Many of the events in Promise seem to parallel events in Lexmas yet invert them. In Lexmas, a stunned Lex awakes in a brightly lit room, wearing a white T-shirt, next to his pregnant bride; in Promise, Lex wakes up in a dimly-lit room, wearing a dark gray T-shirt, and his pregnant bride-to-be is not there because she's thinking of another man. In Lexmas, Clark not only accepts Lex's relationship with Lana but approves of it. In direct contrast, in Promise Clark feels he must rescue Lana from the choice she has made, in part because he completely disapproves of Lex. Furthermore, in Lexmas, Lex gained the love and support of the whole community (represented by Jonathan Kent nominating him for humanitarian of the year); by contrast, in Promise Lex is all alone on his wedding day--a fact Lionel calls attention to. Finally, in Lexmas, Clark explains that Lana fell in love with Lex because he became the sort of man she could love; in Promise, Lex has strayed very far from the path of a man Lana could love, and knows it; he fears if Lana finds out what he's truly like, she could never love him.
One theme that is not reversed, but is in fact directly paralleled in Promise and Lexmas is the idea that Lana's pregnancy poses a threat. In Lexmas, Lana's pregnancy ultimately kills her and shatters Lex's happiness; in Promise, despite the happiness both Lex and Lana exhibit when looking at the ultrasound, Lex is very aware of the threat posed by the fetus that he has manipulated in some way. His nightmare of looking at a baby with demonic eyes is a reversal of the joyous moment in Lexmas when he holds his newborn daughter in his arms.

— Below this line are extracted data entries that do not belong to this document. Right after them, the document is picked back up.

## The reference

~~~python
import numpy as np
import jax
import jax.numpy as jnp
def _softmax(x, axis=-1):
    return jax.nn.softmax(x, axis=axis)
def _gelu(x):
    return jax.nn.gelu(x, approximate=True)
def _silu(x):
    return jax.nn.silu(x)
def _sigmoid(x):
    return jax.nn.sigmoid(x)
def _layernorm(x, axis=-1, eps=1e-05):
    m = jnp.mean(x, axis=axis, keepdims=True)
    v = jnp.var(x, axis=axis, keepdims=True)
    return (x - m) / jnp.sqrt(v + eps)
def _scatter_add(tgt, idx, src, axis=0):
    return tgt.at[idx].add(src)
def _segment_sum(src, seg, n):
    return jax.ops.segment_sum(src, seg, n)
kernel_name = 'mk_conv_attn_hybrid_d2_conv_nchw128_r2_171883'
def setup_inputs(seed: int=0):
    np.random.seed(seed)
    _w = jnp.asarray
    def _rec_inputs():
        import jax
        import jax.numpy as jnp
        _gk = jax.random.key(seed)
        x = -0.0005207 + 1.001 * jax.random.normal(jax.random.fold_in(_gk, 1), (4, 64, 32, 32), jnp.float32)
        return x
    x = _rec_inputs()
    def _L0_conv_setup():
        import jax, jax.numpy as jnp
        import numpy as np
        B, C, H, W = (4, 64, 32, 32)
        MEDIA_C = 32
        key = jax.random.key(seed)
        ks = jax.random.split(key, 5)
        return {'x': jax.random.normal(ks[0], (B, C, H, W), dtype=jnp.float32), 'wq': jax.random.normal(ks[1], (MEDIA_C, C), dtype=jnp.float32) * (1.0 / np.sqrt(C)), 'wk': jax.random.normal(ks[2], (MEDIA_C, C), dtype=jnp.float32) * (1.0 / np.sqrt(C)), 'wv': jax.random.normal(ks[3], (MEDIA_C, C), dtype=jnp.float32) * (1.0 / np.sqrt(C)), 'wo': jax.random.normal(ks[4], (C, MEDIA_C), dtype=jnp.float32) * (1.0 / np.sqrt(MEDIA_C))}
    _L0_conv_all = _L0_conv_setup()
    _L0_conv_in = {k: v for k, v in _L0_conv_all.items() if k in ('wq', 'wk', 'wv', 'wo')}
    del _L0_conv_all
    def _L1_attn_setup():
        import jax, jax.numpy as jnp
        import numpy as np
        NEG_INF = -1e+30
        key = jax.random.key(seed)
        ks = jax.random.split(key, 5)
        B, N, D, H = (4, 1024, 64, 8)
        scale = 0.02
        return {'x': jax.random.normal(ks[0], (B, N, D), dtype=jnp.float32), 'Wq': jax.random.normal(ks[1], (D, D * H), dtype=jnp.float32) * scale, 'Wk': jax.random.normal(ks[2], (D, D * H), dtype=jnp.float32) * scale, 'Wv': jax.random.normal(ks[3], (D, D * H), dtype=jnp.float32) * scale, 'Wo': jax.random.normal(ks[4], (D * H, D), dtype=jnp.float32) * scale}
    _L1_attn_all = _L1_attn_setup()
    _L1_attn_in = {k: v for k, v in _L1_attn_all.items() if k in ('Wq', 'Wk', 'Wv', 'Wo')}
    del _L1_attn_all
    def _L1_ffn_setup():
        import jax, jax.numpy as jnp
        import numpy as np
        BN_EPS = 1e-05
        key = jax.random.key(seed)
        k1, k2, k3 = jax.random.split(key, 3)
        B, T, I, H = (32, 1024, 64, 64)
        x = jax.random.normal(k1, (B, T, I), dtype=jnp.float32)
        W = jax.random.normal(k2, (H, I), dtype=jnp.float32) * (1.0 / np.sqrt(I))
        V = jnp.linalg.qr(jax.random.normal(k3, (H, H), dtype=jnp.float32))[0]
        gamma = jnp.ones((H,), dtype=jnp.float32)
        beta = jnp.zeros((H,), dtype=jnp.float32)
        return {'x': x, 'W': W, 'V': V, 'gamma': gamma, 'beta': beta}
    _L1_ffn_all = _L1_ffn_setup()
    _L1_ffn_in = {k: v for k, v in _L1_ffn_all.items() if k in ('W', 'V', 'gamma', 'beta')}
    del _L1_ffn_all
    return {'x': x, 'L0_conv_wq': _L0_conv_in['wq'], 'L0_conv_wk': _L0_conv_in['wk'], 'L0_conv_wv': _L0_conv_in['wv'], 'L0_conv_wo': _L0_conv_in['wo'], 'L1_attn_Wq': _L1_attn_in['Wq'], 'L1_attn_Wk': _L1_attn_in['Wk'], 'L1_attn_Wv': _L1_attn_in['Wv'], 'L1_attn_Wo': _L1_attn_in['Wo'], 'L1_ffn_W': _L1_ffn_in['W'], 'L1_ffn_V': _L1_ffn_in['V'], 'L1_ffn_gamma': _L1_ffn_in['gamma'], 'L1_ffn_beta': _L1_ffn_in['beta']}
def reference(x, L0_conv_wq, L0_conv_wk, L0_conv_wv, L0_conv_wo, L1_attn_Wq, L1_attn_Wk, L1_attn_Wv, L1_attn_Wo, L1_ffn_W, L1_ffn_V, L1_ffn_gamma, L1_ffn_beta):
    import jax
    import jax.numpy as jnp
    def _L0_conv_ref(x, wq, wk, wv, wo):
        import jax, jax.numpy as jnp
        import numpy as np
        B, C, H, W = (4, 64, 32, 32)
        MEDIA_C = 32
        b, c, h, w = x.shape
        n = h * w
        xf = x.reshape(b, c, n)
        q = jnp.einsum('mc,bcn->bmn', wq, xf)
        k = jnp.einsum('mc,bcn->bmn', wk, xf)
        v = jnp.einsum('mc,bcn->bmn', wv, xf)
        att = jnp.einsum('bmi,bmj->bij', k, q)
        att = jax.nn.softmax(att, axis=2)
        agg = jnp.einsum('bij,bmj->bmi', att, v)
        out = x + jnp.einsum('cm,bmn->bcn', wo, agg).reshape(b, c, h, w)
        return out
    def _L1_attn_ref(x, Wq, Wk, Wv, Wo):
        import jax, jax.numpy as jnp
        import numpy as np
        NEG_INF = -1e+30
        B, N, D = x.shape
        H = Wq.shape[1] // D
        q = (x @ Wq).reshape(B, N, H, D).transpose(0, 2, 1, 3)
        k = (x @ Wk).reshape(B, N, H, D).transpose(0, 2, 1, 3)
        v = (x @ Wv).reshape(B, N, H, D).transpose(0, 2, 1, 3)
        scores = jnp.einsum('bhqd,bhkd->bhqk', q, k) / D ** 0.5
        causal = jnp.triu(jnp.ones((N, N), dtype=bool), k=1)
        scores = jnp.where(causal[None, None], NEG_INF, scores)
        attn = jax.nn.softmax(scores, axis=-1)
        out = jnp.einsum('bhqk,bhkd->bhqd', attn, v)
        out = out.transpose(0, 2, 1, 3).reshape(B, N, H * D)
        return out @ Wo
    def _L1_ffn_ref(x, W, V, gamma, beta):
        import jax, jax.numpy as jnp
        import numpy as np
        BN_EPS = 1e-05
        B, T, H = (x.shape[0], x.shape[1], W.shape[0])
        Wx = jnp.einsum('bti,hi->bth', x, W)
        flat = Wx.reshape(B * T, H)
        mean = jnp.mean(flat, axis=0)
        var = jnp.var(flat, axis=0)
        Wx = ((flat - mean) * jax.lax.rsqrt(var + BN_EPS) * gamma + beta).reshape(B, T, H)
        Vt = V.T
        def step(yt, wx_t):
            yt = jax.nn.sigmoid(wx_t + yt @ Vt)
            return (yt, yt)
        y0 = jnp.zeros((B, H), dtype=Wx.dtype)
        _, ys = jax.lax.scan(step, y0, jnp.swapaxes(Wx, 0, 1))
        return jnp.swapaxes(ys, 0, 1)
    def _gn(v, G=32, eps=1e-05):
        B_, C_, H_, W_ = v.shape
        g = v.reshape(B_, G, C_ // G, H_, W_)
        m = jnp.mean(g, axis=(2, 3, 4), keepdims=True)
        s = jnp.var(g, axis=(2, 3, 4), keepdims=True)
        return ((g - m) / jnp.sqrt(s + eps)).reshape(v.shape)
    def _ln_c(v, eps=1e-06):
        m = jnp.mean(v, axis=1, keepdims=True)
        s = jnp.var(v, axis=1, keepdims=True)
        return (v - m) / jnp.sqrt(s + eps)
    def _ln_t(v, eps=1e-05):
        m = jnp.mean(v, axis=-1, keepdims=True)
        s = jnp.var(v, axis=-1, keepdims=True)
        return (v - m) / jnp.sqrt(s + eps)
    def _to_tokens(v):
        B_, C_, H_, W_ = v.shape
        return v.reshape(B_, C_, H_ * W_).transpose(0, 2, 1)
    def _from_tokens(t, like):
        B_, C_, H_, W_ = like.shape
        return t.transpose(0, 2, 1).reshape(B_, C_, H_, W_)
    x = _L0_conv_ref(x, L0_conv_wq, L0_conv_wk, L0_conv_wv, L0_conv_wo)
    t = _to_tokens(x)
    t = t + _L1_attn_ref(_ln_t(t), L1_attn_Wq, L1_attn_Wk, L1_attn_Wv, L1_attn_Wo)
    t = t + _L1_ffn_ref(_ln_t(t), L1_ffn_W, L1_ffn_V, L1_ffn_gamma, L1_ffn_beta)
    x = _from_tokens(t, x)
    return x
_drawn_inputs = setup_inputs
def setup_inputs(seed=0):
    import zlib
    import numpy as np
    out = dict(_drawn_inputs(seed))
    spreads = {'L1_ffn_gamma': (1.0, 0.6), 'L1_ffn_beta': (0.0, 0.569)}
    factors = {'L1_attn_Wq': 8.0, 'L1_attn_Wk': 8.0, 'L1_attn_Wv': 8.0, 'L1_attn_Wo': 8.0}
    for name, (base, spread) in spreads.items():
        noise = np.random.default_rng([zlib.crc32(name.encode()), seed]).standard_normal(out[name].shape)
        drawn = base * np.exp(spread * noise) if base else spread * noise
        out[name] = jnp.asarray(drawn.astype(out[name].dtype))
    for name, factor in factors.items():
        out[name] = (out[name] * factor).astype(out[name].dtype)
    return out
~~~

And one final parallel between Promise and Lexmas is that each episode contains a confrontation between Lex and Lionel in which Lionel excoriates Lex for his choices and calls him "pathetic." It is true that the specific reason Lionel calls Lex pathetic is slightly different in the two episodes; in Lexmas, Lex is pathetic in Lionel's sight because after renouncing his true family and the money and power that came with being a Luthor, he has turned up at his father's door begging for help. In Reckoning, Lionel calls Lex pathetic for needing Lionel's assistance in covering up a killing, and for not being able to plan a murder well (as a true Luthor would no doubt do). Interestingly, though, in both episodes Lionel lectures Lex on the ability true Luthors have to control the people around them.
Parallels between "Reckoning" and "Promise"
I once threatened to compare Reckoning to every single Smallville episode--I bet you all thought I was joking, but apparently I was not!!!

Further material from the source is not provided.